[Data entries]
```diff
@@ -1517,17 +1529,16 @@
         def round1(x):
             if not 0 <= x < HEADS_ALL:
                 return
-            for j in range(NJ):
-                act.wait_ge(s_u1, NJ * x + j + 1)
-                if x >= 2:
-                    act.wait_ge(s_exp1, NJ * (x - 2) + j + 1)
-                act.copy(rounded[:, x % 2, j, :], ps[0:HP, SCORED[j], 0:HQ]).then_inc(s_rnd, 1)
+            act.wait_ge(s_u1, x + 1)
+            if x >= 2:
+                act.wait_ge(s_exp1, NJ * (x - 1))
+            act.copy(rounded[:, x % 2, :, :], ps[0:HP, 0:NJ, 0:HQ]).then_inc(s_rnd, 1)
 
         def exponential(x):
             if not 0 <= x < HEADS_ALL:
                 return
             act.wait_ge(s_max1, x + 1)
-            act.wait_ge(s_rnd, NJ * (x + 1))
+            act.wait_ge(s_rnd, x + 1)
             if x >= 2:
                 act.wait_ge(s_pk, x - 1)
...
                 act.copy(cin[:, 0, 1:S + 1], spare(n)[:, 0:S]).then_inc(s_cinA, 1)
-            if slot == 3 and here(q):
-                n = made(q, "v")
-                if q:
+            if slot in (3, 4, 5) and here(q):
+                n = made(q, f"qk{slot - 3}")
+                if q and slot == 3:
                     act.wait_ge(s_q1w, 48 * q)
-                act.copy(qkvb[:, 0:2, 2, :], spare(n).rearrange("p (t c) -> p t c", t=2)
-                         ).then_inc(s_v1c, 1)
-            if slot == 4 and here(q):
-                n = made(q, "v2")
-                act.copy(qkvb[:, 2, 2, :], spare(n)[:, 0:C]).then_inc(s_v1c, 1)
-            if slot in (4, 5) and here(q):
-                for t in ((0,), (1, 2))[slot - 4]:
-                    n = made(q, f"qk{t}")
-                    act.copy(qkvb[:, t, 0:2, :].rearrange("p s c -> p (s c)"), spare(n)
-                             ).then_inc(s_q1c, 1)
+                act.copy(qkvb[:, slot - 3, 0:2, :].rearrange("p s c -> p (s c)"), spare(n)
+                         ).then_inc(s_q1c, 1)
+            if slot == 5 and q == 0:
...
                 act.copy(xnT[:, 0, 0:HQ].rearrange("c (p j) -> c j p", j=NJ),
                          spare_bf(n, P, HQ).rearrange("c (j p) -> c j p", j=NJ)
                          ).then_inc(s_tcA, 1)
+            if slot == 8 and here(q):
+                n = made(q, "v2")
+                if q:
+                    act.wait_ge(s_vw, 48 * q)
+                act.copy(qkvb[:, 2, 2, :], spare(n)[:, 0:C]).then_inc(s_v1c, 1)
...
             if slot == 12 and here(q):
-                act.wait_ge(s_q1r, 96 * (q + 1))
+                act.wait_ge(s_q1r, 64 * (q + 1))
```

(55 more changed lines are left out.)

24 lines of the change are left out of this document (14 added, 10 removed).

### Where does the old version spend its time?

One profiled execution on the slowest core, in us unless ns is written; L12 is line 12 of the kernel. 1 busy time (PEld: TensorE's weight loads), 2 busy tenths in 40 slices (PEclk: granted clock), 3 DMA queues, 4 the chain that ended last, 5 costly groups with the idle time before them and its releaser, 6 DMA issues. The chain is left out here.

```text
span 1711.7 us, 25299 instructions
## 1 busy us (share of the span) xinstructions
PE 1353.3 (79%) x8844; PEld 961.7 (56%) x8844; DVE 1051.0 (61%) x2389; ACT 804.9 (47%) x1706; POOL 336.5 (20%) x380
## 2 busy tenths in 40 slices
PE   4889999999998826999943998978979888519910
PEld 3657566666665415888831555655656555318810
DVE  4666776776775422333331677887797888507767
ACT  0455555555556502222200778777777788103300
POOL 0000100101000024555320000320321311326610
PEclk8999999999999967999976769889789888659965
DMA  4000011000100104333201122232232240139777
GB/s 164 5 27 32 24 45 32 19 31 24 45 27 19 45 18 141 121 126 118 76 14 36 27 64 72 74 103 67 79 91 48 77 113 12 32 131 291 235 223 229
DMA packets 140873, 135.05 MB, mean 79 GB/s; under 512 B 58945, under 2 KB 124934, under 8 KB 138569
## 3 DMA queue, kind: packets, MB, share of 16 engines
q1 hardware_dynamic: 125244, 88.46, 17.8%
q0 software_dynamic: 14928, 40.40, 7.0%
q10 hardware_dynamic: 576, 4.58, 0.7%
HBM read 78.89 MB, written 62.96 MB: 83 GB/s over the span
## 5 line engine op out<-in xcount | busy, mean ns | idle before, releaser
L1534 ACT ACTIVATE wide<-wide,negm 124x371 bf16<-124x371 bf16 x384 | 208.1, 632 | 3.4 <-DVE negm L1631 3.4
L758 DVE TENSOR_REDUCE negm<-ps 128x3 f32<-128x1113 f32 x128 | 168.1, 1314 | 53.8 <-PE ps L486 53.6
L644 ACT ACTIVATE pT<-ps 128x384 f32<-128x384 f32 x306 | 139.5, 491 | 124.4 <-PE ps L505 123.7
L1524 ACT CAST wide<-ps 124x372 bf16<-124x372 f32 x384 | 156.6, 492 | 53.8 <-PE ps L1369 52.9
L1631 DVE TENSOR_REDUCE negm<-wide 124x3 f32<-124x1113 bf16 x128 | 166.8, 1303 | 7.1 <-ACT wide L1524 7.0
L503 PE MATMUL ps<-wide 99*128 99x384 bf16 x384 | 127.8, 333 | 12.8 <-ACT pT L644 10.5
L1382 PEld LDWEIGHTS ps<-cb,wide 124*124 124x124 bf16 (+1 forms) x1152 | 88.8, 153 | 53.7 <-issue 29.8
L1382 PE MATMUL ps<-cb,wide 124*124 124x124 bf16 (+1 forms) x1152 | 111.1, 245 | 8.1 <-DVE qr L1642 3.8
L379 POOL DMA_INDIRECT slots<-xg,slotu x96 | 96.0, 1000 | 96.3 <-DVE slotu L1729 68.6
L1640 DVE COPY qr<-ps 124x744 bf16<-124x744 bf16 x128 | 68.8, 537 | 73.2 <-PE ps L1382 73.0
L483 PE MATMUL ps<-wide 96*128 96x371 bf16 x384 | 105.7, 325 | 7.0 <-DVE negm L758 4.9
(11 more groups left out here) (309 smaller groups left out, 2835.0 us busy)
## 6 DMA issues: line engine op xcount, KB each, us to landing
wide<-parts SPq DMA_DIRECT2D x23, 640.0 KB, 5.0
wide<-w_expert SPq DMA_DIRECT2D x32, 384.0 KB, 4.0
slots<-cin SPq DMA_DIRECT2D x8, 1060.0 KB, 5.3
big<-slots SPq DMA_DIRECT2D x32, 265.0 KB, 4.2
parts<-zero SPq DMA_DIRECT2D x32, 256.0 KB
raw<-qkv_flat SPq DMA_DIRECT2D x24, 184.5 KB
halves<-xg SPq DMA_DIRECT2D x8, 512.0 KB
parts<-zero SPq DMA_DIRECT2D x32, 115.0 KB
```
...
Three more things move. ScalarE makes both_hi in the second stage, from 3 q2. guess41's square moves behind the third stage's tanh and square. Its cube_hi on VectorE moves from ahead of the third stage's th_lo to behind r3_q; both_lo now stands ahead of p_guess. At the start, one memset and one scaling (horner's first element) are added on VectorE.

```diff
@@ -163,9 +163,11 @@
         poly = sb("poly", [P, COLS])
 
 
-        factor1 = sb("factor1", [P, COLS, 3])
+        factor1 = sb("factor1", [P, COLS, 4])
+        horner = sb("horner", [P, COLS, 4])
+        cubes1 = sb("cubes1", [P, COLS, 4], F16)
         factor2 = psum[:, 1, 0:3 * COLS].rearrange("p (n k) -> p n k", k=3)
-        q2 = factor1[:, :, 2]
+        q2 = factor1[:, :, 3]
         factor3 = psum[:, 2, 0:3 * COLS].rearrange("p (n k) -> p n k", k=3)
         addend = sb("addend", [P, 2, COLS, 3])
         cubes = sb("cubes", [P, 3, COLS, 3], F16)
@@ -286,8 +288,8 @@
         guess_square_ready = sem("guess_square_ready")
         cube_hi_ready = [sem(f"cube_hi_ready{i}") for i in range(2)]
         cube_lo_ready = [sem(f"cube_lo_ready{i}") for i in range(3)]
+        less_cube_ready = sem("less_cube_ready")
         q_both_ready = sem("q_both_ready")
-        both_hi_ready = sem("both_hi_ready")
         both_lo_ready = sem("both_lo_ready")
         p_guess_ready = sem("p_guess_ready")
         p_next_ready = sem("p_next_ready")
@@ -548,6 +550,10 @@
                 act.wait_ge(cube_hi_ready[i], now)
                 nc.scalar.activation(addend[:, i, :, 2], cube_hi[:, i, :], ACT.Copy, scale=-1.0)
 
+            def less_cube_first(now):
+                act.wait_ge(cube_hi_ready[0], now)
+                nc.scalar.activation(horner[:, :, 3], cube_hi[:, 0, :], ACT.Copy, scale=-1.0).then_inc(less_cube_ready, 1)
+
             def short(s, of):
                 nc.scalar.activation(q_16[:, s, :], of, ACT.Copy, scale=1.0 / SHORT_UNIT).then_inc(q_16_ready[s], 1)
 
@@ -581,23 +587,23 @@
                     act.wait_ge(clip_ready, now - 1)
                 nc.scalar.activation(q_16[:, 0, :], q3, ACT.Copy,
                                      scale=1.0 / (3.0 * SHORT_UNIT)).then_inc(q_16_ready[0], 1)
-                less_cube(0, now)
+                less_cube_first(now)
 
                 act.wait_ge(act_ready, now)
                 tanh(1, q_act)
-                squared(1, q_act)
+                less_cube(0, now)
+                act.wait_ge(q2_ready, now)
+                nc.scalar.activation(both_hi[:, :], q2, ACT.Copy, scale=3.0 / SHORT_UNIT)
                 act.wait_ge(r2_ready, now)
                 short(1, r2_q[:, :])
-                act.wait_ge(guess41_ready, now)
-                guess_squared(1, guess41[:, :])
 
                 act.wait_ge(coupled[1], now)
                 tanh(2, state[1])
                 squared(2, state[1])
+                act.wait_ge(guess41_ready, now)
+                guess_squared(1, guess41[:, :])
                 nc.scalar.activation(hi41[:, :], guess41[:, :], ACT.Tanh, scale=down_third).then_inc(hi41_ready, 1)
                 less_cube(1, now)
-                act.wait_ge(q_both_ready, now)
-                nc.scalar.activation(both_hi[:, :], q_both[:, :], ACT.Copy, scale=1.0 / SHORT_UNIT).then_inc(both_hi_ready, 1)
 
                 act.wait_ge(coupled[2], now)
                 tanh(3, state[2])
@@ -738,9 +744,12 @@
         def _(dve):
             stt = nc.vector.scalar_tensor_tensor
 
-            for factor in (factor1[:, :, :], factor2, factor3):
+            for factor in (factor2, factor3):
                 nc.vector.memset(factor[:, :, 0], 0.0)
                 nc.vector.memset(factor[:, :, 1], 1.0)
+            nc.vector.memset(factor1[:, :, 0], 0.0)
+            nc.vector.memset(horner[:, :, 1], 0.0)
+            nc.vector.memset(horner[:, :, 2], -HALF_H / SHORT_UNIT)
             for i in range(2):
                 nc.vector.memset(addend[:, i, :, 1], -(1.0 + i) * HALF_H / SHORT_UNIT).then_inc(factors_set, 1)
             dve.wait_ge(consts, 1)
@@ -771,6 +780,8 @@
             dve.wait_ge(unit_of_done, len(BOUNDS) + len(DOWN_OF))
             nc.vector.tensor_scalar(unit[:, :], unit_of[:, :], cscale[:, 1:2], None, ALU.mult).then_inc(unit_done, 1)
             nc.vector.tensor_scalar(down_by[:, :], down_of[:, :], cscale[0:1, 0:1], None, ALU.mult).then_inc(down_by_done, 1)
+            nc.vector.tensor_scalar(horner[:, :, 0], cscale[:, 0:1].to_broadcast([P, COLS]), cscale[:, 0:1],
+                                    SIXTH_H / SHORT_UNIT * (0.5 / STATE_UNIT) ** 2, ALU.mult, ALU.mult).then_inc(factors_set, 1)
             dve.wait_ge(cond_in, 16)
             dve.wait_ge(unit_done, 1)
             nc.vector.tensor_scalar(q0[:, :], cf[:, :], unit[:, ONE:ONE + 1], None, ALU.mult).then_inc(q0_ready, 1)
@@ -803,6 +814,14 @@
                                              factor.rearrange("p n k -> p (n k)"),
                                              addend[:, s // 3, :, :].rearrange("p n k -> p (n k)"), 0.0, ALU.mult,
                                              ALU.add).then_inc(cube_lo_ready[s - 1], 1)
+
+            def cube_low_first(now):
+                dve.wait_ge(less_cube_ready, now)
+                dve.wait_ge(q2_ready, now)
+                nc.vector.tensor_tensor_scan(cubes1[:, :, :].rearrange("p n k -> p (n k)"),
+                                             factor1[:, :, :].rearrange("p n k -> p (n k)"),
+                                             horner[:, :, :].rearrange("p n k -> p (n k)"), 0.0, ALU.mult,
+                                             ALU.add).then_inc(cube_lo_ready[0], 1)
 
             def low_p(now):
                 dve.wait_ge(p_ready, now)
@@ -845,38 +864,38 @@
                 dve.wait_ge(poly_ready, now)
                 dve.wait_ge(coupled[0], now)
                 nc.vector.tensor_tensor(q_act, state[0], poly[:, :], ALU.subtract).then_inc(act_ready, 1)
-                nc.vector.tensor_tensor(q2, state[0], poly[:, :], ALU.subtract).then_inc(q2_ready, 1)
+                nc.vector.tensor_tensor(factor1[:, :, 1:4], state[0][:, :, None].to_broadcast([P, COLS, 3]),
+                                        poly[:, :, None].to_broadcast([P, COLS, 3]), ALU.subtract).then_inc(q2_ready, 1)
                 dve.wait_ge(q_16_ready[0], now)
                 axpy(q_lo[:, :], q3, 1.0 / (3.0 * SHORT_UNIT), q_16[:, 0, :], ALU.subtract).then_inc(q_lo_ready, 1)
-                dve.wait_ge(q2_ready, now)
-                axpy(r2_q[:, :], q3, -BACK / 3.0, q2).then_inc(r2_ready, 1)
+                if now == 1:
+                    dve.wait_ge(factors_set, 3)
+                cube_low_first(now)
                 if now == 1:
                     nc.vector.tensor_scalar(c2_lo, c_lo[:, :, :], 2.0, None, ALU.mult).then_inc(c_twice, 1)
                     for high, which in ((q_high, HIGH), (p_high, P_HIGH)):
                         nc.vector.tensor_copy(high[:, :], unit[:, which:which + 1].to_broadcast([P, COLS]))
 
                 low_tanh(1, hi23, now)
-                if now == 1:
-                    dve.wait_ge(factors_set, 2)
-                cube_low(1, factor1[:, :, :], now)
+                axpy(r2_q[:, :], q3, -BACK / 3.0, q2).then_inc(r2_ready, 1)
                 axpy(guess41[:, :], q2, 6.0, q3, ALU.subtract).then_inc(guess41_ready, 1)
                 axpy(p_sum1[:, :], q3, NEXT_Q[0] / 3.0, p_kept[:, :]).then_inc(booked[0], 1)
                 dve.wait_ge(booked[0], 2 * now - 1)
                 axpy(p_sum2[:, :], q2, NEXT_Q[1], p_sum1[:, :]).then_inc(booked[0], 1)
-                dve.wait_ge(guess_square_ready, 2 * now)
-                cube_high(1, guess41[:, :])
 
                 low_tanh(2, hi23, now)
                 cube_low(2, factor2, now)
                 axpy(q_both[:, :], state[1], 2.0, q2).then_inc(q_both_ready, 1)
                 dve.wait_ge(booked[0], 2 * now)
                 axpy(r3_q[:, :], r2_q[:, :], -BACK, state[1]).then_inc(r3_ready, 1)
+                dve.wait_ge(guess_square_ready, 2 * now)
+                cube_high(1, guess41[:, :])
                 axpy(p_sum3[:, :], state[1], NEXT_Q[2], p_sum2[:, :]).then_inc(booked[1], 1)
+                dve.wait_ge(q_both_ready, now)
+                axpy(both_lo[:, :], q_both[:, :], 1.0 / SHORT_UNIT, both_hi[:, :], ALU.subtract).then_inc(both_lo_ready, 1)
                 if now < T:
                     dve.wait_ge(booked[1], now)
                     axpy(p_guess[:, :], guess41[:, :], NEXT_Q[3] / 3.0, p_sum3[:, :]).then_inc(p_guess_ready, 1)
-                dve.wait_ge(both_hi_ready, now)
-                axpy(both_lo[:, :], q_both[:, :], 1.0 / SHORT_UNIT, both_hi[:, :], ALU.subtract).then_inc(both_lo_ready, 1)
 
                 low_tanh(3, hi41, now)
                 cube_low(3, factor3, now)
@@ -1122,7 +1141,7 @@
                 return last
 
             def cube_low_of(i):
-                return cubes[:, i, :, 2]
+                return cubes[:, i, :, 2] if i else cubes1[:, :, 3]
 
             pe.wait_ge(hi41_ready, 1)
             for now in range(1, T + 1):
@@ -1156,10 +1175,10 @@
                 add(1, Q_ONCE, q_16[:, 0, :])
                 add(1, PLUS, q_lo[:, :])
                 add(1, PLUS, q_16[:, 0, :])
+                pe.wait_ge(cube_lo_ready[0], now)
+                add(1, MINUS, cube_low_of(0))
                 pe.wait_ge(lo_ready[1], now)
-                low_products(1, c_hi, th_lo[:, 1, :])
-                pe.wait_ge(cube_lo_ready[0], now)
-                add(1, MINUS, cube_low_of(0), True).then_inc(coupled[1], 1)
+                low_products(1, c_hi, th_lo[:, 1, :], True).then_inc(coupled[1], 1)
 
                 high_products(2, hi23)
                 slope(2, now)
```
---
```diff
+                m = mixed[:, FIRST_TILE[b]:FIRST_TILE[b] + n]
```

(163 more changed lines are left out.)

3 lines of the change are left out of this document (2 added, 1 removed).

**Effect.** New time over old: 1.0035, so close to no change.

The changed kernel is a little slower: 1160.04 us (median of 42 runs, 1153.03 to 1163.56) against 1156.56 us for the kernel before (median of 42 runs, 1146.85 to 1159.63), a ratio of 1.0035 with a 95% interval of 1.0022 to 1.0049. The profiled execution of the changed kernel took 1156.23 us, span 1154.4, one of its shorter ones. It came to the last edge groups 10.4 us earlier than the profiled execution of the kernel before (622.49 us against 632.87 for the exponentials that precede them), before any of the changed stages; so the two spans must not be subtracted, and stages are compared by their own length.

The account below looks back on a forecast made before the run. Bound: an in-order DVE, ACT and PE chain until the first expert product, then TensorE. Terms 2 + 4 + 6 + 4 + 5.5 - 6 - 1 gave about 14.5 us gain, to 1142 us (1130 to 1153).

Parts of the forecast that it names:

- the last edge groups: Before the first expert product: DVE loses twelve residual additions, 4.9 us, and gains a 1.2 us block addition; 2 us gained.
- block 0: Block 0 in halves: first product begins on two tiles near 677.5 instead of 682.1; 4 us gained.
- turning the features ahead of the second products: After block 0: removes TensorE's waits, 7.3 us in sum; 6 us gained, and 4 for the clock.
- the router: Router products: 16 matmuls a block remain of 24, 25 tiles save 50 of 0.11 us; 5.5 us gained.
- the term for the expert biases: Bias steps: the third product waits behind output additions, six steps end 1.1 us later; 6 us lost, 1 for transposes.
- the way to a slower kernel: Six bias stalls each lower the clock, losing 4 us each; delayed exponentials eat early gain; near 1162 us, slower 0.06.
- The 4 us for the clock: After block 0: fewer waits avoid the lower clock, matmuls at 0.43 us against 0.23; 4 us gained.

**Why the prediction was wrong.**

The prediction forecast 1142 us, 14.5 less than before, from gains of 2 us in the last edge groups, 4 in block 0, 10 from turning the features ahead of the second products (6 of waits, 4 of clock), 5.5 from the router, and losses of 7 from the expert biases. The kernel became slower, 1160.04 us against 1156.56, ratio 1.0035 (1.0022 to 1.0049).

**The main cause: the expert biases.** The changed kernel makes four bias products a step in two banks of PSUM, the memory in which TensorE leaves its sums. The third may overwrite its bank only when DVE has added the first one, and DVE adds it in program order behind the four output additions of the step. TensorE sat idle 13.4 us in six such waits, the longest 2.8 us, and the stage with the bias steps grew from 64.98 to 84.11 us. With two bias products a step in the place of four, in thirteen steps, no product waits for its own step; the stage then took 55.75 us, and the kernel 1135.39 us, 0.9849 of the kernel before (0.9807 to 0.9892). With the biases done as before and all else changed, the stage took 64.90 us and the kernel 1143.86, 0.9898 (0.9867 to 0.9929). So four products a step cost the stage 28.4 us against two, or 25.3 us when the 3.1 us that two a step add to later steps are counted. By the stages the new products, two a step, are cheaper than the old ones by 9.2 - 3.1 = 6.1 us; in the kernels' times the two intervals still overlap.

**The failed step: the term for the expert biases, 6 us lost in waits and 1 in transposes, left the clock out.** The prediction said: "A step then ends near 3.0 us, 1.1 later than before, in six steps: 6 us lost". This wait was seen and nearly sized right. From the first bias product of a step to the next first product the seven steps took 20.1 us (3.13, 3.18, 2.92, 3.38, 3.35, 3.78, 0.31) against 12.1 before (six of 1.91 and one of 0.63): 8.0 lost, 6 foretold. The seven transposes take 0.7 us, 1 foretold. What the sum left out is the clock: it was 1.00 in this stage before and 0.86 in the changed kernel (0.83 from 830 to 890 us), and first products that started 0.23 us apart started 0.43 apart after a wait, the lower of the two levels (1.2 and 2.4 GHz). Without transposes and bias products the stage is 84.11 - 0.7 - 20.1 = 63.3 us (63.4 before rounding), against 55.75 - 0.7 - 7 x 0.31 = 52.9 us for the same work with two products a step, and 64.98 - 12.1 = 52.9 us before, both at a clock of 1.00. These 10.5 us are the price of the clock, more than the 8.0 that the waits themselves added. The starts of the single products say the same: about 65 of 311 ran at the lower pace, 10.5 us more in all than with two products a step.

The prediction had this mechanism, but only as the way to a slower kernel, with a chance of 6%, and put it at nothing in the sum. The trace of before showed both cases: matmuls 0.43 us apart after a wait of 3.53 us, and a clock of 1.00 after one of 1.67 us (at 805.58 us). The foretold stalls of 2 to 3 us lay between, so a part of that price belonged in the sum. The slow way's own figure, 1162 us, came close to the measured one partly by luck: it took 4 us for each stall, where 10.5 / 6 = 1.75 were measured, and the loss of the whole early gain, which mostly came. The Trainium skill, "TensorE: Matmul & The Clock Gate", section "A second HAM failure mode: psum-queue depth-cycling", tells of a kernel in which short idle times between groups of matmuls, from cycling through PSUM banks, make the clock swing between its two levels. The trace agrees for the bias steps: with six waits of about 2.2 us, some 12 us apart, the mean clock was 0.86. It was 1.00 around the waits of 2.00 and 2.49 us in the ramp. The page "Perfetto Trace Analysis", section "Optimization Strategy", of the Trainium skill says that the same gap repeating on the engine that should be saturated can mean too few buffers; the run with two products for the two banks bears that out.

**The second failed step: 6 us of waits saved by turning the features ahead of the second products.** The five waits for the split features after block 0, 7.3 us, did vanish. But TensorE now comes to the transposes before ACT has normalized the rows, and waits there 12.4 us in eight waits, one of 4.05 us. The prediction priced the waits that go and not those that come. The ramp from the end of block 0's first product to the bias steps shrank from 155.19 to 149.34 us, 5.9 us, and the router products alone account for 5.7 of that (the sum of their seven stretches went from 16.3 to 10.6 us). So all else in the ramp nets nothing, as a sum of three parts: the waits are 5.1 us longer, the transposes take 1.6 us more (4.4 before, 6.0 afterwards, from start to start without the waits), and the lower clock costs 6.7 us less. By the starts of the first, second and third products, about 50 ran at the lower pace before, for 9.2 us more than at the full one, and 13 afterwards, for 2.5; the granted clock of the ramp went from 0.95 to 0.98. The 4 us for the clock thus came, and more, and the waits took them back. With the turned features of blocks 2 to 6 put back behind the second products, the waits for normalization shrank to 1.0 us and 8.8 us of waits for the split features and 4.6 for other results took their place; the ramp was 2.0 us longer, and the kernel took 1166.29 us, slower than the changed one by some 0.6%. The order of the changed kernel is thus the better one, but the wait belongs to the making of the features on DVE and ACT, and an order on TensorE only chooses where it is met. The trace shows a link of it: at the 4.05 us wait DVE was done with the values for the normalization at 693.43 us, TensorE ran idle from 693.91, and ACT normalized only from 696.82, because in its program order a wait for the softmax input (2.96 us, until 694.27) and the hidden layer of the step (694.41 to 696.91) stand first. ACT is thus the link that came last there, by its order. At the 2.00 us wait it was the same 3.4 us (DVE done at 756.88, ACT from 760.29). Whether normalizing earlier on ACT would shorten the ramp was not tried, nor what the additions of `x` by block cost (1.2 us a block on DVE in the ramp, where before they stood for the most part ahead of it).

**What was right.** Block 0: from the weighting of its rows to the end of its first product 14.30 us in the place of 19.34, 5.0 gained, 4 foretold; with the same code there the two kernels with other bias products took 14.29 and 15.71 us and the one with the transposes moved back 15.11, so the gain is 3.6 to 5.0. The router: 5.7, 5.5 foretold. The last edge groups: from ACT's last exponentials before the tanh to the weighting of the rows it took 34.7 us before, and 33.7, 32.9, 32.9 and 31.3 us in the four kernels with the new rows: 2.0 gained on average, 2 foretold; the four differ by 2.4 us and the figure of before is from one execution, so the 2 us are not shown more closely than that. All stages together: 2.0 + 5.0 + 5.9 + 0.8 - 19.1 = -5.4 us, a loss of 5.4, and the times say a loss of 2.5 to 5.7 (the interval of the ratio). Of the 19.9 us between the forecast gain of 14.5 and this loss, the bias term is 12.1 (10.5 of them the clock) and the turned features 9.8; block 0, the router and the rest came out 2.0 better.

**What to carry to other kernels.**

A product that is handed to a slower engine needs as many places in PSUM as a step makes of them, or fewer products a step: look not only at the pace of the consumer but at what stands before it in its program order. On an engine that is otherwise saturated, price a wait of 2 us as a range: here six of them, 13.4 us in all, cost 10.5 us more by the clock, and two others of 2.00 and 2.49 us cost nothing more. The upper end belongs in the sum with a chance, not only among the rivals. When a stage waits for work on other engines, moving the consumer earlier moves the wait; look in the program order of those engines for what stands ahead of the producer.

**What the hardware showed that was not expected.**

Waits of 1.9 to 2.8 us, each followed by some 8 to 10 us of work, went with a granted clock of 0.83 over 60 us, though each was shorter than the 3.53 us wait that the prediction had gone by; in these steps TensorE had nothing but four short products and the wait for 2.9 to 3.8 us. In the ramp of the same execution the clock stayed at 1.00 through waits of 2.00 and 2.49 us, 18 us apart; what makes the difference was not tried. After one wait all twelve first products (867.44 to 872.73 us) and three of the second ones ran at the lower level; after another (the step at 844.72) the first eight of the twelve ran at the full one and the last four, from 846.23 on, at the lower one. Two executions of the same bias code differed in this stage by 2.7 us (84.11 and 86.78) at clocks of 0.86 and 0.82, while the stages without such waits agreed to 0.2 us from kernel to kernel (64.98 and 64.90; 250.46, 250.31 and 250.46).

▶ Task to complete: Look back at the data above. Transcribe exactly the lines starting at the line that contains "- block 0: Block" and ending at the line that contains "prediction was wrong.**".

▶ Response below:
- block 0: Block 0 in halves: first product begins on two tiles near 677.5 instead of 682.1; 4 us gained.
- turning the features ahead of the second products: After block 0: removes TensorE's waits, 7.3 us in sum; 6 us gained, and 4 for the clock.
- the router: Router products: 16 matmuls a block remain of 24, 25 tiles save 50 of 0.11 us; 5.5 us gained.
- the term for the expert biases: Bias steps: the third product waits behind output additions, six steps end 1.1 us later; 6 us lost, 1 for transposes.
- the way to a slower kernel: Six bias stalls each lower the clock, losing 4 us each; delayed exponentials eat early gain; near 1162 us, slower 0.06.
- The 4 us for the clock: After block 0: fewer waits avoid the lower clock, matmuls at 0.43 us against 0.23; 4 us gained.

**Why the prediction was wrong.**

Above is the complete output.